Après s'être interrogé pendant des années, ADP a finalement trouvé une nouvelle utilité à l'aérodrome de Pontoise-Cormeilles-en-Vexin. Fermé au trafic aérien depuis 20 ans, l'ancienne base militaire, qui dispose de deux pistes bitumées, a vocation à devenir à partir de 2021, un centre d'essais pour les futurs aéronefs électriques à décollage et atterrissage vertical (ADAV), improprement appelés « drones » ou « taxi volants » en France, ou « VTOL » selon l'acronyme anglais. L'ambition affichée par la Région Île-de-France, le Groupe ADP et la RATP, partenaires dans cette opération, est de développer une « filière mobilité aérienne urbaine, autour du véhicule à décollage vertical ».

« A travers le lancement d'un appel à manifestation d'intérêt international, nous sommes prêts à fédérer un écosystème unique en Île-de-France », a indiqué Edward Arkwright, le directeur général exécutif du Groupe ADP, aux côtés de la présidente de la région, Valérie Pécresse et de la PDG de la RATP, Catherine Guillouard - dont l'intérêt pour le transport aérien n'est plus à démontrer.

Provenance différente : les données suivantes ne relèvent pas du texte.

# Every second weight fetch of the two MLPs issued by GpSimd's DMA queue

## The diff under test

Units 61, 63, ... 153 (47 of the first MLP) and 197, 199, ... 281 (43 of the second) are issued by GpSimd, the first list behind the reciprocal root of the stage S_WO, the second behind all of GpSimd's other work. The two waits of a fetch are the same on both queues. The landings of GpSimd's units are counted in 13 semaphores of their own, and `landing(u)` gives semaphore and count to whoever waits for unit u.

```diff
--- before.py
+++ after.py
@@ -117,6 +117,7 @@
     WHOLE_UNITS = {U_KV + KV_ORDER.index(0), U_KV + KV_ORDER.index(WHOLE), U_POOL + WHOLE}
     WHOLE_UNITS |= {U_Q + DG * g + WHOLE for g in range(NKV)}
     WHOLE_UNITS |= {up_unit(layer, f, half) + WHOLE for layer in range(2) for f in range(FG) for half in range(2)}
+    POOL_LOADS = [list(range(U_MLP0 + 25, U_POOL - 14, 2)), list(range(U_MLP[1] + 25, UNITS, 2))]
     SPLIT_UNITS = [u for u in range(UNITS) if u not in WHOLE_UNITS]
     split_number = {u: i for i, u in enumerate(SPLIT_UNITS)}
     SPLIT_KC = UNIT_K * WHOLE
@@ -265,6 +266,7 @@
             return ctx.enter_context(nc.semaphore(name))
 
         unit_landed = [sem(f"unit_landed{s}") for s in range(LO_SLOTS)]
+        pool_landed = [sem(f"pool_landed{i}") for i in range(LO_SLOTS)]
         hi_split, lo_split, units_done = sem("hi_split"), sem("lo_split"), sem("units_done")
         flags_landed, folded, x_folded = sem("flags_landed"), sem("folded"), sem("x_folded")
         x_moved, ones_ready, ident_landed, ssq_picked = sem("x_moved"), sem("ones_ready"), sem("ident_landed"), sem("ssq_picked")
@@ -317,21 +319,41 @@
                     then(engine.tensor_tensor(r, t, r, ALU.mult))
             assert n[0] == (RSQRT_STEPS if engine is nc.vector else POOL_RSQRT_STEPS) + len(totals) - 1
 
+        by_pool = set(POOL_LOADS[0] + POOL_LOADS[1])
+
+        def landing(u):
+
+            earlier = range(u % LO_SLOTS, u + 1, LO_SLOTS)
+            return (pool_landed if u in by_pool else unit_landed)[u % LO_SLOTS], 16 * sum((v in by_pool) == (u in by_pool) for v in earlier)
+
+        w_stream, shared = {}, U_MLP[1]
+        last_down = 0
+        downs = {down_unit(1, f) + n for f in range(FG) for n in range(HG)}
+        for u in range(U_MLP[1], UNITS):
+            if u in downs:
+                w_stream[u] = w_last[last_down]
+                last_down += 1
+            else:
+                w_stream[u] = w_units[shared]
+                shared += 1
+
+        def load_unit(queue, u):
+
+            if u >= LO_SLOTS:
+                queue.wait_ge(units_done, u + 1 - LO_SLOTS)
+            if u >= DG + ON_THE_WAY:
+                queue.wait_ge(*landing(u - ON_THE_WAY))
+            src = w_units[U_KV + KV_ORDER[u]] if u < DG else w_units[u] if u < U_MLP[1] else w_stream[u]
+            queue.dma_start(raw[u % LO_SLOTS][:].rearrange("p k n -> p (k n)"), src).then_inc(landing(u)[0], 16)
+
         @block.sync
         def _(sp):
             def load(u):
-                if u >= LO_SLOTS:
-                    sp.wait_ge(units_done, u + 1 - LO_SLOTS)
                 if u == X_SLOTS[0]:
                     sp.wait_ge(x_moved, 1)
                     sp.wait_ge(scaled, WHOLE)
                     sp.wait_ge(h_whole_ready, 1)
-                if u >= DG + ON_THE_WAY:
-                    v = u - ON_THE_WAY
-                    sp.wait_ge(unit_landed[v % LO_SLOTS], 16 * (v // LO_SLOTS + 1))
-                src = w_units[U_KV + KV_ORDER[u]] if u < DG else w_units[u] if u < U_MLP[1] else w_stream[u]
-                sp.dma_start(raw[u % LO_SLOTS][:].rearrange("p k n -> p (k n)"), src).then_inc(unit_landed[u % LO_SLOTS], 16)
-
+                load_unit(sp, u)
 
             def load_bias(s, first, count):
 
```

En 2018, Catherine Guillouard s'était en effet portée candidate à la direction d'Air France-KLM.

Des avions-taxis pour les JO de 2024 ?

La création de cette zone de tests dédiée à la future « mobilité aérienne urbaine » résulte d'un partenariat annoncé en juin 2019 entre le groupe aéroportuaire, la région Ile-de-France et la RATP, visant à lancer pour les Jeux Olympiques de 2024 un service de taxis volants entre l'aéroport de Roissy-CDG, Saint-Denis et Disneyland.

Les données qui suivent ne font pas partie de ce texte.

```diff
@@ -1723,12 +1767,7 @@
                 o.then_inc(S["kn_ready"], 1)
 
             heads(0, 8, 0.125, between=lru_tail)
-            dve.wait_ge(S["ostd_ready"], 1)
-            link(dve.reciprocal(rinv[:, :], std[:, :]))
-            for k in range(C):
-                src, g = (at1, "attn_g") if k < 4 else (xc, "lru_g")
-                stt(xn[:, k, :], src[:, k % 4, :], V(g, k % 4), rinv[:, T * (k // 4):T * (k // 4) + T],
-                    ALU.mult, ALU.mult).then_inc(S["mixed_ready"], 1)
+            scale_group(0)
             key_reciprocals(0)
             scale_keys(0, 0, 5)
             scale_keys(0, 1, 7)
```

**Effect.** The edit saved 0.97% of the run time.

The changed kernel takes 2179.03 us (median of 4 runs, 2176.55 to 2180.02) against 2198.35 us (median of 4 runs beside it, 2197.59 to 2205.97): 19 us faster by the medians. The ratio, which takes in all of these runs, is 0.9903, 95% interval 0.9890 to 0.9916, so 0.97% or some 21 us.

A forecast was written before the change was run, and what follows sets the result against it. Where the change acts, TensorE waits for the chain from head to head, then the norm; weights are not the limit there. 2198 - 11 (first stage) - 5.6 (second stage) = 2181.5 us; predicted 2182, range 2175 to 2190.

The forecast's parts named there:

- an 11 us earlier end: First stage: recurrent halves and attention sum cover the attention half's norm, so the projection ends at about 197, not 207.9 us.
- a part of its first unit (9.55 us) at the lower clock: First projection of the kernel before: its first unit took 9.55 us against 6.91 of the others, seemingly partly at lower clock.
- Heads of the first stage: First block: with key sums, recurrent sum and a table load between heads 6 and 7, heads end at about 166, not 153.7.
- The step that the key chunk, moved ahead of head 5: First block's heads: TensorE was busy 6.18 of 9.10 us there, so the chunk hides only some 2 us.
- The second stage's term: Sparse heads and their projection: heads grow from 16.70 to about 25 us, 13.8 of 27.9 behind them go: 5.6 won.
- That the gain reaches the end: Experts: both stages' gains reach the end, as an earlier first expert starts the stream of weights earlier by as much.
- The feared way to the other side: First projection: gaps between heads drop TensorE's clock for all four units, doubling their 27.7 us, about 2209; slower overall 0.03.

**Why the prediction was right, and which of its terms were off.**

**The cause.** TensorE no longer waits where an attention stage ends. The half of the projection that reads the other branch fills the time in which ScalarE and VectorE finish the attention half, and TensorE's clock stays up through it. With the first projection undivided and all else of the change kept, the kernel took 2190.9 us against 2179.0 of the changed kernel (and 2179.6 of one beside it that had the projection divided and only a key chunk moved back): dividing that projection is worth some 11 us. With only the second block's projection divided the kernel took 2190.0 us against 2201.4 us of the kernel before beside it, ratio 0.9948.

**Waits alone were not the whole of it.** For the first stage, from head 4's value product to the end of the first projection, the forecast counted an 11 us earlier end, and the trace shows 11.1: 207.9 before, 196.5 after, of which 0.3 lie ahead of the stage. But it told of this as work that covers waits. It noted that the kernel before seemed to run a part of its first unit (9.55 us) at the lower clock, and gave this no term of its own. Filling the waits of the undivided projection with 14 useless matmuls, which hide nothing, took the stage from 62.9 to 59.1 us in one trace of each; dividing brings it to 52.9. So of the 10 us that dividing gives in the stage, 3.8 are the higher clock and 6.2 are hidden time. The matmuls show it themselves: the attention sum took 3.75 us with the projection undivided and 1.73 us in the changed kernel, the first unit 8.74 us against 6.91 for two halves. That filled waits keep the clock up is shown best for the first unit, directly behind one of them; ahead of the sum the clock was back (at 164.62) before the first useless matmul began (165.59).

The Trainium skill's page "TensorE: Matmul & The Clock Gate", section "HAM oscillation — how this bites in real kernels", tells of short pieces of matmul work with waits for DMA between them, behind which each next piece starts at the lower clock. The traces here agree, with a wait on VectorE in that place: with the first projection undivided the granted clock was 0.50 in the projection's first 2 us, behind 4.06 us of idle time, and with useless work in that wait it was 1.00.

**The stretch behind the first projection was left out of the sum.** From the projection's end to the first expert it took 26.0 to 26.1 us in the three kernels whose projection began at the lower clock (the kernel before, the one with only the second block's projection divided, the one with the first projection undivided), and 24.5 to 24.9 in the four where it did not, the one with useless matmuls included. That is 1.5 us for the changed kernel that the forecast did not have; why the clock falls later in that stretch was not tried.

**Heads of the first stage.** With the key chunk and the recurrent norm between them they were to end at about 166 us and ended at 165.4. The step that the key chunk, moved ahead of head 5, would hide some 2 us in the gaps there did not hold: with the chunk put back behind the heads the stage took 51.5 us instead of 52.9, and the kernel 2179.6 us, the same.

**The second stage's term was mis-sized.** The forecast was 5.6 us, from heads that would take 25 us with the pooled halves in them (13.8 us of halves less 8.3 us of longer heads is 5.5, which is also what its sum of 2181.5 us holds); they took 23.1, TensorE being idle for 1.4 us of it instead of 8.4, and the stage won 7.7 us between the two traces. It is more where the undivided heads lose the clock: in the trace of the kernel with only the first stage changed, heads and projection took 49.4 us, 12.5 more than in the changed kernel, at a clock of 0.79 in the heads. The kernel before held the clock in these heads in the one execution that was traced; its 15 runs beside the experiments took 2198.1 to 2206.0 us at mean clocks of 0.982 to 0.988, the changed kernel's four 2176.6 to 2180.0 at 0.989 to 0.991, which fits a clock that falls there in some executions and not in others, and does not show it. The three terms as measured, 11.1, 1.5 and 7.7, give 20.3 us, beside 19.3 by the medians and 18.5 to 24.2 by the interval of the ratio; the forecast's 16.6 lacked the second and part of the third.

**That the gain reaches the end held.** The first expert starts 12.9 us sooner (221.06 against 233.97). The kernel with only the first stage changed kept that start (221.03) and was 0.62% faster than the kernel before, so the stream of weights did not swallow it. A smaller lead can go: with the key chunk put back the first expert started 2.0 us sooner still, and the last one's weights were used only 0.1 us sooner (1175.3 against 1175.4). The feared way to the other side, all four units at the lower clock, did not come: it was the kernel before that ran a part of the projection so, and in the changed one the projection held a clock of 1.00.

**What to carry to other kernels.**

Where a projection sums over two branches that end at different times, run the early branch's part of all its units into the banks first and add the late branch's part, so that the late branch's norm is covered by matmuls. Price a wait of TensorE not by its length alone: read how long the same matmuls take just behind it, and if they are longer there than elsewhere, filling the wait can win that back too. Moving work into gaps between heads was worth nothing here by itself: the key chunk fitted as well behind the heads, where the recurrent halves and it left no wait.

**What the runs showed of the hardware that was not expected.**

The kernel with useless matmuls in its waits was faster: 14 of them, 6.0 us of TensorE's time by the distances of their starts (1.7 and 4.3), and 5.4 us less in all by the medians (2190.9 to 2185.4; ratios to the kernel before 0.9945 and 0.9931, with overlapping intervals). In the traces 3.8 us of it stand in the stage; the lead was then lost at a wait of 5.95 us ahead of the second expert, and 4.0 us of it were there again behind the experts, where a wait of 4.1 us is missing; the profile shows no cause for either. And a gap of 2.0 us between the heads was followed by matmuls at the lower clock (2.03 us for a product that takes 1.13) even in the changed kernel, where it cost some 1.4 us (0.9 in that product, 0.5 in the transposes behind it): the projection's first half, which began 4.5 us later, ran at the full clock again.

Mais à l'époque, aucun ADAV européen n'avait encore effectué un vol en Europe. D'où l'accueil plutôt réservé accordé à ce projet vitrine d'avions-taxis pour le JO de 2024, alors que Roissy-CDG reste le seul grand aéroport international sans liaison ferroviaire directe avec le centre-ville et que l'arrivée du CDG Express était encore repoussée d'un an.

Volocopter s'y voit déjà

C'est probablement afin de donner plus de réalité à leur projet que les trois protagonistes du projet avaient fait venir à Pontoise, pour cette annonce, le prototype du Volocopter, le projet de VTOL européen le plus avancé développé à Stuttgart par une start-up allemande avec le soutien de puissants parrains, dont le constructeur automobile Daimler. A en croire son PDG, Florian Reuter, Volocopter pourrait en effet être le premier utilisateur de la base de Pontoise, en vue de lancer « des lignes commerciales de taxis aériens dans les deux ou trois prochaines années ».

Avant d'en arriver là, Volocopter et les nombreux autres projets d'objets volants non identifiés doivent encore franchir beaucoup d'obstacles. Pour l'heure, l'utilisation de ces hélicoptères électriques d'un nouveau genre dans l'espace public reste en effet totalement interdite. L'Agence européenne de sécurité aérienne, qui sera chargée de délivrer les autorisations de vol, vient toute juste de lancer une étude d'acceptabilité afin de savoir comment ses appareils seront accueillis par les populations. Dans le cas de Pontoise, la réaction des associations de riverains, qui avaient bataillé durant des années pour obtenir la fin des vols commerciaux, devrait fournir un premier élément de réponse.

Un modèle économique encore flou

En l'absence de visibilité sur les possibilités réelles offertes par ces engins et les contraintes qui leur seront imposées, le modèle économique des ADAV reste également à valider. Dans le cas du Volocopter, cet hélicoptère léger à rotors électriques nécessitera un pilote, pour pouvoir transporter un passager sur une distance maximale de 35 km à une vitesse de pointe de 110 km/h, avec des moteurs électriques. Ce qui laisse planer un doute sur sa rentabilité et sur son « acceptabilité sociale » en tant que taxi volant. Volocopter n'en a pas moins lancé, la semaine dernière, la phase de précommercialisation pour les 1.000 premiers vols. Le prix annoncé sur le site de Volocopter est de 300 euros pour ces premiers vols. En revanche, aucune date n'a été communiquée.